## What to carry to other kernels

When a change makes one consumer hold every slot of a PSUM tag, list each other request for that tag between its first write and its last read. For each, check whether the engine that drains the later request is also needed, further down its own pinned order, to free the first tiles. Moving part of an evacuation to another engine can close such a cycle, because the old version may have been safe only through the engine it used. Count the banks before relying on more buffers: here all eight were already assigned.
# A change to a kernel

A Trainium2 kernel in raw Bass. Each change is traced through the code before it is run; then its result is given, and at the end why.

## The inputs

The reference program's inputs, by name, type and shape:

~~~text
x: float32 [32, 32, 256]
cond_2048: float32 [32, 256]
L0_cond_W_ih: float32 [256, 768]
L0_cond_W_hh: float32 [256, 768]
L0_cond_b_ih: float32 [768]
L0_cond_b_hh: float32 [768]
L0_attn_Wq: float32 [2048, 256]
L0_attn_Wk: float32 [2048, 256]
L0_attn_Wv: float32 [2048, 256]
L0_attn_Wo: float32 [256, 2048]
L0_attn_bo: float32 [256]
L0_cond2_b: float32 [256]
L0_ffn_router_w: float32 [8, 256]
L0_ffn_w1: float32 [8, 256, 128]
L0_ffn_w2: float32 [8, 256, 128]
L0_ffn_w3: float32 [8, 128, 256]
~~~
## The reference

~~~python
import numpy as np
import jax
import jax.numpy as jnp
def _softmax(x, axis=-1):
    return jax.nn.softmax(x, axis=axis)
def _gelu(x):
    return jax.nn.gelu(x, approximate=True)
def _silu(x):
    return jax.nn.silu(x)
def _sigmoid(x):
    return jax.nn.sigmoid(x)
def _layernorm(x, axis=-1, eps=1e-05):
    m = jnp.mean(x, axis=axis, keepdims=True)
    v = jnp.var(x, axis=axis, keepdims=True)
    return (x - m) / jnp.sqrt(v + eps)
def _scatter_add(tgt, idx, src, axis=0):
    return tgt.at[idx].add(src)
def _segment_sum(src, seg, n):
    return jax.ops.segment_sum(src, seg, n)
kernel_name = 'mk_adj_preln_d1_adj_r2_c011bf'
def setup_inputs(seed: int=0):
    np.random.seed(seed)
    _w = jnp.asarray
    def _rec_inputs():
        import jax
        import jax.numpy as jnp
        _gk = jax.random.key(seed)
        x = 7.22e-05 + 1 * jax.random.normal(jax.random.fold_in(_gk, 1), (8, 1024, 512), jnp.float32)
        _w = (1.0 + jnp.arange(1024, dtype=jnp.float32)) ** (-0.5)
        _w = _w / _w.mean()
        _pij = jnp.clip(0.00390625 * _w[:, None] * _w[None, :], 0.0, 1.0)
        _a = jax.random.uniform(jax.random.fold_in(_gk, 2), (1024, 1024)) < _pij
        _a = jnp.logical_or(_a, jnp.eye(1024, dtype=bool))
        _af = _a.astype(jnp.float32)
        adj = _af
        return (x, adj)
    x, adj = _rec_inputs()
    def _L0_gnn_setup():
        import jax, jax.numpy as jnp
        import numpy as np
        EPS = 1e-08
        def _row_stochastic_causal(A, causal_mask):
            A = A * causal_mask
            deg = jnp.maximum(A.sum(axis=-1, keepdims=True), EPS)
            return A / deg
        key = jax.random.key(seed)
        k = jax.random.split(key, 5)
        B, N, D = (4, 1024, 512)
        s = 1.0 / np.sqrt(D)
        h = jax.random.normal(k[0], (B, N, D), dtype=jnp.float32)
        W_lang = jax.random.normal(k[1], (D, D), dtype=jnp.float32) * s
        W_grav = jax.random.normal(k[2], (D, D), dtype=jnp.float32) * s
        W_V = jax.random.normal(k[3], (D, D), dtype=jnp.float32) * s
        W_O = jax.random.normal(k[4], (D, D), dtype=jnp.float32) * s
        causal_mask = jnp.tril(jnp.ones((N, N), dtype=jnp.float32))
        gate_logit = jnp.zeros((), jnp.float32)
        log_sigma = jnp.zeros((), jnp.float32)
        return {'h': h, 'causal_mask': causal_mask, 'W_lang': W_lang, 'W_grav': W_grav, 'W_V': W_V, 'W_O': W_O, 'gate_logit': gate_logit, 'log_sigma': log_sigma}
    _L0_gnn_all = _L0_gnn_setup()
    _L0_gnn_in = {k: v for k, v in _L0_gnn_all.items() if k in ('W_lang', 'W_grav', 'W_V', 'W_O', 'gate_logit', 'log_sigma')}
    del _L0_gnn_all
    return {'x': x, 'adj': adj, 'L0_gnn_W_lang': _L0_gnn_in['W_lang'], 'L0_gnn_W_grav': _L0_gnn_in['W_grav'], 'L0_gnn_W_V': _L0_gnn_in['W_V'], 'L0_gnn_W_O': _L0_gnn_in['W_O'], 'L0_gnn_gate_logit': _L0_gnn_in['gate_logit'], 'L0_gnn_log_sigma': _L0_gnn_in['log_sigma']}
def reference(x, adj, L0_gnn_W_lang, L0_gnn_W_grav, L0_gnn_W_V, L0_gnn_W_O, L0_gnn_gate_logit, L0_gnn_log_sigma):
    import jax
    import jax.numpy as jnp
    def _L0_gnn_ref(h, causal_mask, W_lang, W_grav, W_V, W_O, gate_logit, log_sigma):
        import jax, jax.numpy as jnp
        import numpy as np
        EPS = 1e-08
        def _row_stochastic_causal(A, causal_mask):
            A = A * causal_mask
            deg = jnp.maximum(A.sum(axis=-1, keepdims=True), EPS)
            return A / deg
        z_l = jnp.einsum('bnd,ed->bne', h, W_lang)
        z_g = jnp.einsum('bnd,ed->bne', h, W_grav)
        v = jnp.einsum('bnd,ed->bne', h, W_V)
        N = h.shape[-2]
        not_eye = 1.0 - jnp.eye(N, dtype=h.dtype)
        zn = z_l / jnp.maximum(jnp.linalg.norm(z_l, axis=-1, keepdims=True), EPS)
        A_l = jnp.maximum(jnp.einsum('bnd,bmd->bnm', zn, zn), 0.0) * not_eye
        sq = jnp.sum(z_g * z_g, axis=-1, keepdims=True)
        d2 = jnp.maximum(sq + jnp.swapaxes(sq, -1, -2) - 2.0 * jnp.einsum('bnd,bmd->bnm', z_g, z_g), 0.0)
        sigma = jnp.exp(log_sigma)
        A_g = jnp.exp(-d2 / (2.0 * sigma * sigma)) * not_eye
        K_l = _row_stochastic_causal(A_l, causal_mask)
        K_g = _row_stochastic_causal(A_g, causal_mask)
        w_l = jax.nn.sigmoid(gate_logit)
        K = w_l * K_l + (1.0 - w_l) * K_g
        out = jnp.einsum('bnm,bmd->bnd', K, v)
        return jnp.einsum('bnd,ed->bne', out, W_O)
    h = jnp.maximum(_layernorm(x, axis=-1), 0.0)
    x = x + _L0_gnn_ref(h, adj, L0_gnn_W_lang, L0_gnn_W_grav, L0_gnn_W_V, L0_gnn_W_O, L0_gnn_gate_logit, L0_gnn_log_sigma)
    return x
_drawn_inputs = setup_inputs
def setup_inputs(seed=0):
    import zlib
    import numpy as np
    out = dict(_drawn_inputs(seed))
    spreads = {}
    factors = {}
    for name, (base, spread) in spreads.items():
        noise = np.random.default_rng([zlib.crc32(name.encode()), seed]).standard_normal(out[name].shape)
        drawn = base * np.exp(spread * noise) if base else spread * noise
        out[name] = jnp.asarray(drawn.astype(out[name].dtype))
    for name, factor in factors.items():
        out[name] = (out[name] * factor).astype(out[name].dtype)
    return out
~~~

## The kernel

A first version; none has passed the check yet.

· · · ·

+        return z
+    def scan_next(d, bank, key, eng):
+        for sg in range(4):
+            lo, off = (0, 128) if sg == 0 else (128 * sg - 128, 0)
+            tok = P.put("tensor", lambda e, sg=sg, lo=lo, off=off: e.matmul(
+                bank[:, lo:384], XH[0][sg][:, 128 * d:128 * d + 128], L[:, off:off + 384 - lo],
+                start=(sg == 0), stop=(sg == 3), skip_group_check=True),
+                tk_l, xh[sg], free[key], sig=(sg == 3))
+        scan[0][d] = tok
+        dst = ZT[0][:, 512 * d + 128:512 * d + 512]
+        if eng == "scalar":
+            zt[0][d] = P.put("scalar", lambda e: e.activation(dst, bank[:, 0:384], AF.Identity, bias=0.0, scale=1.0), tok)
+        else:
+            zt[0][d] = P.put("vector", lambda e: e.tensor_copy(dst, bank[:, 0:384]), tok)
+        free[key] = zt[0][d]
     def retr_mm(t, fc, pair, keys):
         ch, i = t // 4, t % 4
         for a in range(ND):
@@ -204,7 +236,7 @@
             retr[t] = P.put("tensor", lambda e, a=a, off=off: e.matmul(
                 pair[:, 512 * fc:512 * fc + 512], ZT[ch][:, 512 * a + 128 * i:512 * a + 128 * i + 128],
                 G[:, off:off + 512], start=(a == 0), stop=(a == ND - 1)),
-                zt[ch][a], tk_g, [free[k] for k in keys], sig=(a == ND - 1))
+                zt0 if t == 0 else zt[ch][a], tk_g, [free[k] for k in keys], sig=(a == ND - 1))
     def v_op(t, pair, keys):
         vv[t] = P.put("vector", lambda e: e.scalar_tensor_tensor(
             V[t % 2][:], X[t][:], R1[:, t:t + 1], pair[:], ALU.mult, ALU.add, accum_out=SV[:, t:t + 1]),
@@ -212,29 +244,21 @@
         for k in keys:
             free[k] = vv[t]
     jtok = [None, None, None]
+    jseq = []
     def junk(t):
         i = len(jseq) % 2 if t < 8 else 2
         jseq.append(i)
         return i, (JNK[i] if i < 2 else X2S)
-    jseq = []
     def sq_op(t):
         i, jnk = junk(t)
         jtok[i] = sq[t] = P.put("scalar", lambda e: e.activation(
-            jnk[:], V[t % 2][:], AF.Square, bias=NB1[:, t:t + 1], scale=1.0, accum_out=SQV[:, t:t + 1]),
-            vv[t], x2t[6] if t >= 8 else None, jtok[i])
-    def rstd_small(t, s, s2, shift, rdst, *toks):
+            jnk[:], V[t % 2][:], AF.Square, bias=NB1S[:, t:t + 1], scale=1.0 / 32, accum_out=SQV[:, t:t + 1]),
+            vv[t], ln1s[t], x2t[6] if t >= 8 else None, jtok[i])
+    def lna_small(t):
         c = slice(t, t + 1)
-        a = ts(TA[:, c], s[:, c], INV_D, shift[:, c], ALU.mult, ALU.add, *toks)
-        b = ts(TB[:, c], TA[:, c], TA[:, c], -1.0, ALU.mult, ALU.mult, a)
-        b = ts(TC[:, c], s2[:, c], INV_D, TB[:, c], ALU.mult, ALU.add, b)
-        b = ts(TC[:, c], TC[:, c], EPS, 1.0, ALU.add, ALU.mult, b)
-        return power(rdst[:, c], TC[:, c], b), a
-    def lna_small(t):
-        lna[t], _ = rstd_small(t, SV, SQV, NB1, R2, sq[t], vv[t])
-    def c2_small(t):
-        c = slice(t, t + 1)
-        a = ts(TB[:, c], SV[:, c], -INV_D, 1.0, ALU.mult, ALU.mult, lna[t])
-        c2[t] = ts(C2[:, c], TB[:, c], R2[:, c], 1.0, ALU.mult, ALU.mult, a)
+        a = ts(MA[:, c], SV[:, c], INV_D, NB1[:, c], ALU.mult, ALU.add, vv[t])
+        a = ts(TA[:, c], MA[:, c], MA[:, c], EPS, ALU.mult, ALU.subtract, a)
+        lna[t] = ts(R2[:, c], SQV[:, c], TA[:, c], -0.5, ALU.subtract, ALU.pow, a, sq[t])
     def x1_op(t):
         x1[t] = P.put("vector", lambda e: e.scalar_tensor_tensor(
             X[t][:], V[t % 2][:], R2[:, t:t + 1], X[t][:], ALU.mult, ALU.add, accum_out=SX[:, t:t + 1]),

· · · ·

▸ **Activity**:
Please give an exact copy of the lines above, beginning with the line containing "ALU.mult, ALU.mult, lna[t])" and running through the line containing "X[t][:], V[t % 2][:], R2[:, t:t", and of no other lines.

▸ **Written solution**:
-        a = ts(TB[:, c], SV[:, c], -INV_D, 1.0, ALU.mult, ALU.mult, lna[t])
-        c2[t] = ts(C2[:, c], TB[:, c], R2[:, c], 1.0, ALU.mult, ALU.mult, a)
+        a = ts(MA[:, c], SV[:, c], INV_D, NB1[:, c], ALU.mult, ALU.add, vv[t])
+        a = ts(TA[:, c], MA[:, c], MA[:, c], EPS, ALU.mult, ALU.subtract, a)
+        lna[t] = ts(R2[:, c], SQV[:, c], TA[:, c], -0.5, ALU.subtract, ALU.pow, a, sq[t])
     def x1_op(t):
         x1[t] = P.put("vector", lambda e: e.scalar_tensor_tensor(
             X[t][:], V[t % 2][:], R2[:, t:t + 1], X[t][:], ALU.mult, ALU.add, accum_out=SX[:, t:t + 1]),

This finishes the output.